Generally, the smaller the values of RMSE, MAPE, and MAE, the better the prediction ability of the model. Figure 32 shows the radar plots of three evaluation indices of different phenomenological models under all the loading cases. The enclosed area in yellow can be deemed as a comprehensive indicator to demonstrate the prediction accuracy of the model. Conspicuously, the improved LuGre friction model has the minimum enclosed area compared to other models. The corresponding RMSE, MAPE, and MAE of the improved LuGre friction model are 2.5461, 15.8788, and 1.5942, respectively. The relative deviations between the improved LuGre friction model and the Kelvin–Voigt model, four-parameter viscoelastic model, rheological model, BW model, improved BW model, Dahl model, improved LuGre friction model, strain stiffening model, and hyperbolic hysteresis model are 361.27%, 346.04%, 340.10%, 130.89%, 31.29%, 44.05%, 198.69%, and 119.80% for RMSE index, 253.83%, 228.04%, 215.16%, 57.07%, 6.78%, 32.65%, 57.94%, and 35.66% for MAPE index, and 374.46%, 348.90%, 343.92%, 133.60%, 13.49%, 47.92%, 165.13%, and 103.66% for MAE index, respectively. As a consequence, it can be concluded that the improved LuGre friction model outperforms other models and has the highest accuracy in modeling the dynamic behavior of the MRE device.

5. Conclusions

MRE is a novel type of smart material with real-time controllable damping and stiffness properties. This paper aims to evaluate different models for characterizing the nonlinear and hysteretic dynamics of the MRE device, which is of great importance to the design of a real-time controller. First of all, an in-depth literature review on up-to-date phenomenological models for characterizing MRE materials or associated devices is conducted.
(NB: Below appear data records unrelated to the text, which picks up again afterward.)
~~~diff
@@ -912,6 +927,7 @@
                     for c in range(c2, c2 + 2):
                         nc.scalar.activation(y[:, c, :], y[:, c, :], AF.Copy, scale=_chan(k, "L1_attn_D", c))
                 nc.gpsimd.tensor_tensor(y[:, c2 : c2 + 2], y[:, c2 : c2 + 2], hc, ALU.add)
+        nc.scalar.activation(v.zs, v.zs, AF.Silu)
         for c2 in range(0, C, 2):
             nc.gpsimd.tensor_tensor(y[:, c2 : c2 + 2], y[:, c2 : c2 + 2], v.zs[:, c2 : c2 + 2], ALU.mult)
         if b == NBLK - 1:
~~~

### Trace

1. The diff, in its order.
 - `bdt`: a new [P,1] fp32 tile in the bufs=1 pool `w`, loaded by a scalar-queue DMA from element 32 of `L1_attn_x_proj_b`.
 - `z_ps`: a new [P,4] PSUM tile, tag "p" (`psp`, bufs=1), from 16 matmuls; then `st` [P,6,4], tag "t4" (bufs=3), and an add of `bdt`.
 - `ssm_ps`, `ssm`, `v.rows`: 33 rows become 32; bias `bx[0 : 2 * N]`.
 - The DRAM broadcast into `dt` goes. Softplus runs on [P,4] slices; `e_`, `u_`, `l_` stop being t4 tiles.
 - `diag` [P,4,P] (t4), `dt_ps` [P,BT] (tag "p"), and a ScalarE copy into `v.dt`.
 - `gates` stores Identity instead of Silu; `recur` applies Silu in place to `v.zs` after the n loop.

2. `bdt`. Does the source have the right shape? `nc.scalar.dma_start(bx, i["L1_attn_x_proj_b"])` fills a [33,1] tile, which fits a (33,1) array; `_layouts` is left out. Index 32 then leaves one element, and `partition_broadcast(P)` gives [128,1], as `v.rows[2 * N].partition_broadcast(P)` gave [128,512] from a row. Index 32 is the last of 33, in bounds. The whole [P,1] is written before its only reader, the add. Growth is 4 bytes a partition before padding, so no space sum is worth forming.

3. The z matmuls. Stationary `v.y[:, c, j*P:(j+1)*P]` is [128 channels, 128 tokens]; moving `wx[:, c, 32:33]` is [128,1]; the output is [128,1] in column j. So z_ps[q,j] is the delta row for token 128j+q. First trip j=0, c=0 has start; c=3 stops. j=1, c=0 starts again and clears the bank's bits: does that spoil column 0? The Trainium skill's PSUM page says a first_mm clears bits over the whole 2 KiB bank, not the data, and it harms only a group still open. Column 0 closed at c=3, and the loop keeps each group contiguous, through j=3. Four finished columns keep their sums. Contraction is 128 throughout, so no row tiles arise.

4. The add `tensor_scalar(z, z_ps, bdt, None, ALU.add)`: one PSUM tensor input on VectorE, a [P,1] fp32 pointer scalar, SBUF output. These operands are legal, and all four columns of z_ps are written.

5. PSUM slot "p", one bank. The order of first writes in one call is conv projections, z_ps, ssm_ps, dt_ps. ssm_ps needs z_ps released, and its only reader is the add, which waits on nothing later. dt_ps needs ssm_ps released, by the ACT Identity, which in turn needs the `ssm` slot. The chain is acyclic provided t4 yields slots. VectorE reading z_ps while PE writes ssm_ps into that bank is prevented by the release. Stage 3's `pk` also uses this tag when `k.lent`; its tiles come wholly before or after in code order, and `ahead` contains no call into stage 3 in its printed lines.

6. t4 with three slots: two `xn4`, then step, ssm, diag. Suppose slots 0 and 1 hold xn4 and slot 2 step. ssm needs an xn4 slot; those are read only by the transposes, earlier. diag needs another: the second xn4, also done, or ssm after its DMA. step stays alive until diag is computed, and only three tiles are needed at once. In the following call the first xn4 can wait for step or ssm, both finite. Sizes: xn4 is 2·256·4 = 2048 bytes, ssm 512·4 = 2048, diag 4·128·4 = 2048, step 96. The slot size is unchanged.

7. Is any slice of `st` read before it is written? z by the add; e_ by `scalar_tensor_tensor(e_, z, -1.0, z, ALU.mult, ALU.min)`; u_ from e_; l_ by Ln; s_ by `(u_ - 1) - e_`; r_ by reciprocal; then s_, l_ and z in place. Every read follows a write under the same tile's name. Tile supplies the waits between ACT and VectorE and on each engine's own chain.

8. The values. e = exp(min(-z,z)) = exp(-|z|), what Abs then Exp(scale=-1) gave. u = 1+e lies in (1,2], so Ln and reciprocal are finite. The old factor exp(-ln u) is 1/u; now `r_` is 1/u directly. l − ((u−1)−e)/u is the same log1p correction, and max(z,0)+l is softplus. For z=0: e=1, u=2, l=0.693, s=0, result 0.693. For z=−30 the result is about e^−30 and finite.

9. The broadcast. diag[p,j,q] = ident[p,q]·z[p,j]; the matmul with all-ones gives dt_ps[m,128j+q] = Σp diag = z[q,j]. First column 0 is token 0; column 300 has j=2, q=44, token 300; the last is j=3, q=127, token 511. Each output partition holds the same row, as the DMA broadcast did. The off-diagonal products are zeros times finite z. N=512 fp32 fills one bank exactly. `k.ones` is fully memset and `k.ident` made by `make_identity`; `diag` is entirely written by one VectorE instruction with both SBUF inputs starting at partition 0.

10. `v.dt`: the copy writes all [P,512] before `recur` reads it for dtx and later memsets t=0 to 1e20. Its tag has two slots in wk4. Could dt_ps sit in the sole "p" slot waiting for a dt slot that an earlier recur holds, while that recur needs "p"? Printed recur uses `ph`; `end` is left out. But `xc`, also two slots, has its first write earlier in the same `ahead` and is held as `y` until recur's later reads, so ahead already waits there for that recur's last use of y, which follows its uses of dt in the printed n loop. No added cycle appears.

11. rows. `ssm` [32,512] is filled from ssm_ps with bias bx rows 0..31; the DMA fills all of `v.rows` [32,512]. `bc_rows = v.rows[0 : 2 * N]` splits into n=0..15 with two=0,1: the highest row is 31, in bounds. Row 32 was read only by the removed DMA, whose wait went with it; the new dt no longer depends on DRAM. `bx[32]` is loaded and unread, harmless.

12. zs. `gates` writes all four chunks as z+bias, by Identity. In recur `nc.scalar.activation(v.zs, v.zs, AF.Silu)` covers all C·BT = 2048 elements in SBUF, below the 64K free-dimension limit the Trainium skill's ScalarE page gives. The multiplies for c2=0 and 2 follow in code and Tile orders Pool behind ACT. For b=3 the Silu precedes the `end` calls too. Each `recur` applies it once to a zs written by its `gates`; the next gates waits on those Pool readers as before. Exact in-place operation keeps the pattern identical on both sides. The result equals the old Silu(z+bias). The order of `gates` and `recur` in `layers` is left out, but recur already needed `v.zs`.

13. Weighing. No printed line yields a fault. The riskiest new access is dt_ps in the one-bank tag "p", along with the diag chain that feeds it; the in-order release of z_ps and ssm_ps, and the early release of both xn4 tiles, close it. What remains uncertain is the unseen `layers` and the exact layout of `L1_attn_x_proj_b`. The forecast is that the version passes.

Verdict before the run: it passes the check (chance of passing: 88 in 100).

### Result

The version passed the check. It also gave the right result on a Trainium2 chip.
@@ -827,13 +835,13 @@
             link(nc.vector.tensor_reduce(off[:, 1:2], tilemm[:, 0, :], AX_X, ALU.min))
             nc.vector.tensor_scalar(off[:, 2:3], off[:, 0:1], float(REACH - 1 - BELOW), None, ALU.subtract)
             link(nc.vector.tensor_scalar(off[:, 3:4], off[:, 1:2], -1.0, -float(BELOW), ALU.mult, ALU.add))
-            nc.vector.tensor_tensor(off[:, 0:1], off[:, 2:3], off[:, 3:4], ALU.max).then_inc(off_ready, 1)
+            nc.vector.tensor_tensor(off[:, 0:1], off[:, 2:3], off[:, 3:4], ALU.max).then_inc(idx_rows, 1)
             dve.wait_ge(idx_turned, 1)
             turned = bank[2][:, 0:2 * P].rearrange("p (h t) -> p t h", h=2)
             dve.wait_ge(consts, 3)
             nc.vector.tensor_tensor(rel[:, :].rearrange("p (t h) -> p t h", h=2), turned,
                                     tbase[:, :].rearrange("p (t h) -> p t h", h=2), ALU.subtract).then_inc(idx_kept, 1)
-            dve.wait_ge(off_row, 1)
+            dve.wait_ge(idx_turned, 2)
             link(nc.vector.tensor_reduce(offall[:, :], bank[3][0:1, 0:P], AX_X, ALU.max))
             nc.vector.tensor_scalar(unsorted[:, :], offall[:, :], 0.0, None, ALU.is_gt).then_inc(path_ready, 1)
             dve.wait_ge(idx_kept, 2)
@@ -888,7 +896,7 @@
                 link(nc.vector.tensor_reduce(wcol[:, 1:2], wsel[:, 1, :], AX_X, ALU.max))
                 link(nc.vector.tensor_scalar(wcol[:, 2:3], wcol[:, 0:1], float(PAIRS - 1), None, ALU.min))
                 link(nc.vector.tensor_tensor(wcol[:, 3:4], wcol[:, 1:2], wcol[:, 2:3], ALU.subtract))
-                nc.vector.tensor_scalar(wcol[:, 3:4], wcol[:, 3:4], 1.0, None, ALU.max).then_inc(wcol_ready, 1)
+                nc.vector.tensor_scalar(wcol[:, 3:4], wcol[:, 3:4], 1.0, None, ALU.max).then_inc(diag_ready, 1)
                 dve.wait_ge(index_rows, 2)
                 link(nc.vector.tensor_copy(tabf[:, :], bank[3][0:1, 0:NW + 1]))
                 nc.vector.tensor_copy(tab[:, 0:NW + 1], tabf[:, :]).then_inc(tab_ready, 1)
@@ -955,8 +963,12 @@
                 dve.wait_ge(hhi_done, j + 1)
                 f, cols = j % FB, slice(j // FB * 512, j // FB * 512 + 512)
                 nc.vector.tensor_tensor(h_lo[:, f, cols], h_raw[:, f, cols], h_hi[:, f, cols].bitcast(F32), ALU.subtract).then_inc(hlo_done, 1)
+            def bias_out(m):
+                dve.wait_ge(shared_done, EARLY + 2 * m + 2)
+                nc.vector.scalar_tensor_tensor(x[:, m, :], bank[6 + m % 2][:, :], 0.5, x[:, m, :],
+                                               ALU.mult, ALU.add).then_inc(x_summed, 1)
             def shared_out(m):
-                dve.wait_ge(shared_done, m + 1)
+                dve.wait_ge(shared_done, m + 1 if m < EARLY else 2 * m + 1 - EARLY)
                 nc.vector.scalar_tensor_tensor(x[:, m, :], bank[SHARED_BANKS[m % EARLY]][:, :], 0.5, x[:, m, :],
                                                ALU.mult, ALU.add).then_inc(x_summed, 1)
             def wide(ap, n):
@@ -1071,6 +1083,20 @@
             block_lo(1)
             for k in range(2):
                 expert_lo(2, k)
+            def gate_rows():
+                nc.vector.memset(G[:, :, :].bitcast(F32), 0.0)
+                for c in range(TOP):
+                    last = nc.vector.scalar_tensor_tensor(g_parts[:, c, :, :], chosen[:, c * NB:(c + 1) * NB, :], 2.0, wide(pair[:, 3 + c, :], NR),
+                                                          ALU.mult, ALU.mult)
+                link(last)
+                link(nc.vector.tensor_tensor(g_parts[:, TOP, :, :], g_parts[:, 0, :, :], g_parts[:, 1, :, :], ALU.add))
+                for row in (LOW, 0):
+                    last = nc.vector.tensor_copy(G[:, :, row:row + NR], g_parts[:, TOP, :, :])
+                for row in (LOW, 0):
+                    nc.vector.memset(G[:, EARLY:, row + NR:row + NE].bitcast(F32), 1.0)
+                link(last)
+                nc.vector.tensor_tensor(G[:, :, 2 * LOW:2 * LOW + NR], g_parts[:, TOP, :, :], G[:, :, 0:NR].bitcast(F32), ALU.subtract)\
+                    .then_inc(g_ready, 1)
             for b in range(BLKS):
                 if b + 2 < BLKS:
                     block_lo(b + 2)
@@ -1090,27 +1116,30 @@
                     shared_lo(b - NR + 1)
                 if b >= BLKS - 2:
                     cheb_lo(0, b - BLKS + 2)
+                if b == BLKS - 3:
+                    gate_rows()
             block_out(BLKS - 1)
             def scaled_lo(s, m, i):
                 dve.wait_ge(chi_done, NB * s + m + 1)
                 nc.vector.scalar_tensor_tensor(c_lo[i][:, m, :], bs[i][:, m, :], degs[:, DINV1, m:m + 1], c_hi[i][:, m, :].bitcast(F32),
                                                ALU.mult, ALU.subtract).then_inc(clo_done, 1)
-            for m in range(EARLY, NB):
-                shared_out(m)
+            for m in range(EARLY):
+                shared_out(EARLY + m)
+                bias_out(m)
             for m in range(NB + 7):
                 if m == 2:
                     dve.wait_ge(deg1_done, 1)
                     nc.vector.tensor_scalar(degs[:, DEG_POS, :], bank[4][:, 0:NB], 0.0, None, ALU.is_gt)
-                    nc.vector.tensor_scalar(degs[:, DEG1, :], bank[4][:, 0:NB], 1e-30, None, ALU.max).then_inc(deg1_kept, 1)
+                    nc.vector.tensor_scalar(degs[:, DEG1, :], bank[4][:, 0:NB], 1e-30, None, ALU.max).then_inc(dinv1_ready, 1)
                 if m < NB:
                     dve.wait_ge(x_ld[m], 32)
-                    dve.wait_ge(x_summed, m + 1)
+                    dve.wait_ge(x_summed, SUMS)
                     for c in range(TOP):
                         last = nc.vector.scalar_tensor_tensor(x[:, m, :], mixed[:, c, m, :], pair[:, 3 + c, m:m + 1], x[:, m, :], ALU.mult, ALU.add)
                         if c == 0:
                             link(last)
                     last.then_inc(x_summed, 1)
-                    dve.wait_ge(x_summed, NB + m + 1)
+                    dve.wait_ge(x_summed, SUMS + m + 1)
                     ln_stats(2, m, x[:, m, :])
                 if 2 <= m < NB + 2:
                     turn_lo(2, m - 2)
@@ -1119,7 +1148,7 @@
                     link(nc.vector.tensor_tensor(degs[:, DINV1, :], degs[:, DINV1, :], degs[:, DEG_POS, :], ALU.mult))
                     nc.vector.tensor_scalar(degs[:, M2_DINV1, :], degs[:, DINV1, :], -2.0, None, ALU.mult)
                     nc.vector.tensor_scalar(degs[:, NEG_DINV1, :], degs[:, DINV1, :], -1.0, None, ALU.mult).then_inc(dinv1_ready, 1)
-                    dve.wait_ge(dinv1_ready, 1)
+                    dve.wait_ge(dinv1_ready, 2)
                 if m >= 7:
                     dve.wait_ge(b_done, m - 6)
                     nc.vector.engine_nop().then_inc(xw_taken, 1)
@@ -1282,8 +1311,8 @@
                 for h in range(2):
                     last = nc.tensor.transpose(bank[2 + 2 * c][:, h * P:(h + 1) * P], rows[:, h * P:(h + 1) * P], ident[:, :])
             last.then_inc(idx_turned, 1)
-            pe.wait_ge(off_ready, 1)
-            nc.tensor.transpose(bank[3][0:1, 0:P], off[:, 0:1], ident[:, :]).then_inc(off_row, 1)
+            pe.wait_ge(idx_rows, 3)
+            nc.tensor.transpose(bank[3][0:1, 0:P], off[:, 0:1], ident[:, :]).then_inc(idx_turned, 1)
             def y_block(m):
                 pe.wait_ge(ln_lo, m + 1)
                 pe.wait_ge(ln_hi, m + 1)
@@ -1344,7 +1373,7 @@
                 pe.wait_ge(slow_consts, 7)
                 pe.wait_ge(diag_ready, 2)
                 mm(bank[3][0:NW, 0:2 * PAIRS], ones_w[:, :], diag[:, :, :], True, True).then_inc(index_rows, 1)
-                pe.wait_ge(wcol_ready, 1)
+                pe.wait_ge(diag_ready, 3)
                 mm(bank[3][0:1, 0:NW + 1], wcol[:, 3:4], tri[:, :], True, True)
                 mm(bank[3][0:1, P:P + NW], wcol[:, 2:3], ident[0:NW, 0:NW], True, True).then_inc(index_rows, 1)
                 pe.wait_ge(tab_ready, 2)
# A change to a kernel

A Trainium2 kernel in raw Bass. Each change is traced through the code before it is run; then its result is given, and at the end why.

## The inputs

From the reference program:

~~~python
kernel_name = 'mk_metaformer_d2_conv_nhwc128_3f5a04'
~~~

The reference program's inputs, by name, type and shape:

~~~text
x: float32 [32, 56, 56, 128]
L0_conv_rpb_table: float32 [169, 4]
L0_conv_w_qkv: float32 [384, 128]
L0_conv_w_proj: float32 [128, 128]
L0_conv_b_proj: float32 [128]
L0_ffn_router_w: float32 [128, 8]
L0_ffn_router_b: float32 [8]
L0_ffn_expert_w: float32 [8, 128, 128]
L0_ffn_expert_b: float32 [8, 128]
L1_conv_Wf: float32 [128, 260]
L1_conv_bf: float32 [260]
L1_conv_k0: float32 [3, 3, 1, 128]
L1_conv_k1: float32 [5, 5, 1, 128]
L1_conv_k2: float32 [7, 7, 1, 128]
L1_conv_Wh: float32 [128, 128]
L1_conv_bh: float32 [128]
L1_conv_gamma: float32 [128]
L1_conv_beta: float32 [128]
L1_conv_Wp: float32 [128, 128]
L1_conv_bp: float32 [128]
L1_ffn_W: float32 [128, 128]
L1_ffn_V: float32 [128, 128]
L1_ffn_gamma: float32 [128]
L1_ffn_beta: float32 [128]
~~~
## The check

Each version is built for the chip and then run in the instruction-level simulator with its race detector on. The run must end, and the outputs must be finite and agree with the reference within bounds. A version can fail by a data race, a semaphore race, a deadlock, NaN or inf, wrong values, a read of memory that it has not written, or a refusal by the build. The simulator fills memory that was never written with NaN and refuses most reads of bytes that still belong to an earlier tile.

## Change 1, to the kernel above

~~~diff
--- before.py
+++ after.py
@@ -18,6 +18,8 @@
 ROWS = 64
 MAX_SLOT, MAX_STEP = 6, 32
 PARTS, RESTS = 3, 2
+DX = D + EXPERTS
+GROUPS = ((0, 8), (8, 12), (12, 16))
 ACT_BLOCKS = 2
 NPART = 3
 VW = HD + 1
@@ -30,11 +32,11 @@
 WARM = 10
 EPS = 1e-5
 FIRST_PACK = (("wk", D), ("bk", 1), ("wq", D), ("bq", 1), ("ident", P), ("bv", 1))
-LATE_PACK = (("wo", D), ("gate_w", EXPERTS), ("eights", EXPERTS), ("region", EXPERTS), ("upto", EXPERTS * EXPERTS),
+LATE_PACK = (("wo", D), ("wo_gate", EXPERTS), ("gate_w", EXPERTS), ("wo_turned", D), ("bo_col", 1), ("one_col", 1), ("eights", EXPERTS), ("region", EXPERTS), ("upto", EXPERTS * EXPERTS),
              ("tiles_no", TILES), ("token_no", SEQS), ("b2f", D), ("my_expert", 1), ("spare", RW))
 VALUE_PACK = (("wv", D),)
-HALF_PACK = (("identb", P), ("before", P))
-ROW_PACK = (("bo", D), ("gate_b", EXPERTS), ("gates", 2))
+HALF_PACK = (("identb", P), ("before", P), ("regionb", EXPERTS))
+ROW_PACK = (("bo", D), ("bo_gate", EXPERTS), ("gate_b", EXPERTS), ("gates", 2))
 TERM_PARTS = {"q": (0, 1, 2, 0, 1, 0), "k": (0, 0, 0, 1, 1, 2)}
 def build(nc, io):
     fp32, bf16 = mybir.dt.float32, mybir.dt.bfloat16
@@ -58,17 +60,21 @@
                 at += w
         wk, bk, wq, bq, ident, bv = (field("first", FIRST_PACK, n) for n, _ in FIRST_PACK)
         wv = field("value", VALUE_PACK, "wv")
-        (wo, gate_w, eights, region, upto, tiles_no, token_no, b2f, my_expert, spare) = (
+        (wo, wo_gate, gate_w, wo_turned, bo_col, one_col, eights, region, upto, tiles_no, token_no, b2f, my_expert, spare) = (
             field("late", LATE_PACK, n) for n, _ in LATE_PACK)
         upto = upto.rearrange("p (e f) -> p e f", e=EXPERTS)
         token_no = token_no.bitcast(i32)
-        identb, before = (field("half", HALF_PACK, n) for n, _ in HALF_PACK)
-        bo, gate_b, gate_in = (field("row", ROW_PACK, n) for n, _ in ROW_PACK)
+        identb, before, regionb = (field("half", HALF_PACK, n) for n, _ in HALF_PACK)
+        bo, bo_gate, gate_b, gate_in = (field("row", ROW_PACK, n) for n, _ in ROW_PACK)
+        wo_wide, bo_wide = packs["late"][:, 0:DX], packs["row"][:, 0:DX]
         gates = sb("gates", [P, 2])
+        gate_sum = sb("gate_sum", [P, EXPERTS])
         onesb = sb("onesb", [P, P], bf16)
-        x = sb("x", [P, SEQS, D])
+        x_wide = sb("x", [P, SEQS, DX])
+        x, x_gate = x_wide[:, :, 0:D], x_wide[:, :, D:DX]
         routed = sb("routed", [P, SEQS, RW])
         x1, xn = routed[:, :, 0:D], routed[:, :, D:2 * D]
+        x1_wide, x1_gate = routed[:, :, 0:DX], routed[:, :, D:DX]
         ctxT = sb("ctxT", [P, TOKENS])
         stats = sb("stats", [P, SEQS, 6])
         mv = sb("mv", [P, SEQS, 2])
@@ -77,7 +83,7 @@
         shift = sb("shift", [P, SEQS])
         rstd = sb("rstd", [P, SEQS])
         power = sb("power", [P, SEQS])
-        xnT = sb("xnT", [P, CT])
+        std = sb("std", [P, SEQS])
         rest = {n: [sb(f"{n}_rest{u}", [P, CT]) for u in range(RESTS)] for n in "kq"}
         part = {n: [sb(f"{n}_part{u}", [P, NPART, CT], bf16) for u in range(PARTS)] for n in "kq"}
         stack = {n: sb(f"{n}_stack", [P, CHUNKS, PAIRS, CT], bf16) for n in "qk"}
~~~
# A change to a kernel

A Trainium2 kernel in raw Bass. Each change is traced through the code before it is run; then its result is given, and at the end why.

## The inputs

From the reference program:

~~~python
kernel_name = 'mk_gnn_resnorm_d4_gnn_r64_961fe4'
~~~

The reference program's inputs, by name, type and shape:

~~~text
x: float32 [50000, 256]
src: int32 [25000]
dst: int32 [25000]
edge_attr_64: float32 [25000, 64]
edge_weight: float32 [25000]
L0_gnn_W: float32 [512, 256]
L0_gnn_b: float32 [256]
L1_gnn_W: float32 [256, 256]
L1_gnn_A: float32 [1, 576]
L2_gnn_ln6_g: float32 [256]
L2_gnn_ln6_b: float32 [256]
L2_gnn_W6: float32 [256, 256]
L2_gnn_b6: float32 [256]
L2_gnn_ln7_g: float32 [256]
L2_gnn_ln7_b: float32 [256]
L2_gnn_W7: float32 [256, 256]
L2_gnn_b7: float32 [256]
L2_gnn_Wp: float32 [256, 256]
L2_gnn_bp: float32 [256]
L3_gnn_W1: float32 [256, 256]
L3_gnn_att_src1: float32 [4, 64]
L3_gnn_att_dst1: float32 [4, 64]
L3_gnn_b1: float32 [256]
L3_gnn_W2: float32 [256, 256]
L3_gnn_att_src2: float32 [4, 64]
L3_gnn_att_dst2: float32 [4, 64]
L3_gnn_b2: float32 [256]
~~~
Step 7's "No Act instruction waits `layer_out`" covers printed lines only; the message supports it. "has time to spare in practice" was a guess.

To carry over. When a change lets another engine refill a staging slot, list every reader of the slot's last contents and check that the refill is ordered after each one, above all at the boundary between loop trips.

Several commonly used models are selected for performance investigation in prediction of the dynamic responses of an MRE device subjected to sinusoidal excitation loading. In addition, the hysteresis behavior of a prototype MRE isolator was experimentally explored using a shaking table. To fully evaluate this MRE device, several groups of dynamic tests were carried out with different excitation frequencies and amplitudes as well as different applied current levels. Then, the measured experimental data were used for the model identification and validation. The model parameters were identified using GA via minimizing the RMSE between experimental results and model predictions. The performances of the phenomenological models were assessed in terms of force–displacement hysteresis loops, effectiveness stiffness, and equivalent damping properties, as well as their statistical evaluation indices, such as R-squared, RMSE, MAE, and MAPE. Relevant conclusions are provided as follows:

(1)

The results indicate that all the models show high accuracy in characterizing force–displacement responses under low excitation amplitude. However, the Kelvin–Voigt model, four-parameter viscoelastic model, and rheological model could not effectively track the strain hardening phenomenon of the MRE device under high current levels and large deformation.

(2)

All the models are able to perfectly predict the variation tendencies of effective stiffness and equivalent damping properties of the MRE device with loading amplitude and applied current level, although the prediction accuracies have some variations between the different models.

(3)

The improved LuGre friction model, improved BW model, and Dahl model have the best performances in terms of their absolute errors between experimental results and model predictions, with the shortest range between lower and upper boundaries.

(4)

Based on the statistical evaluation indices, the improved LuGre friction model has the optimal performance with values of 0.9994 for R-squared, 2.5461 for RMSE, 1.5942 for MAE, and 15.8788 for MAPE.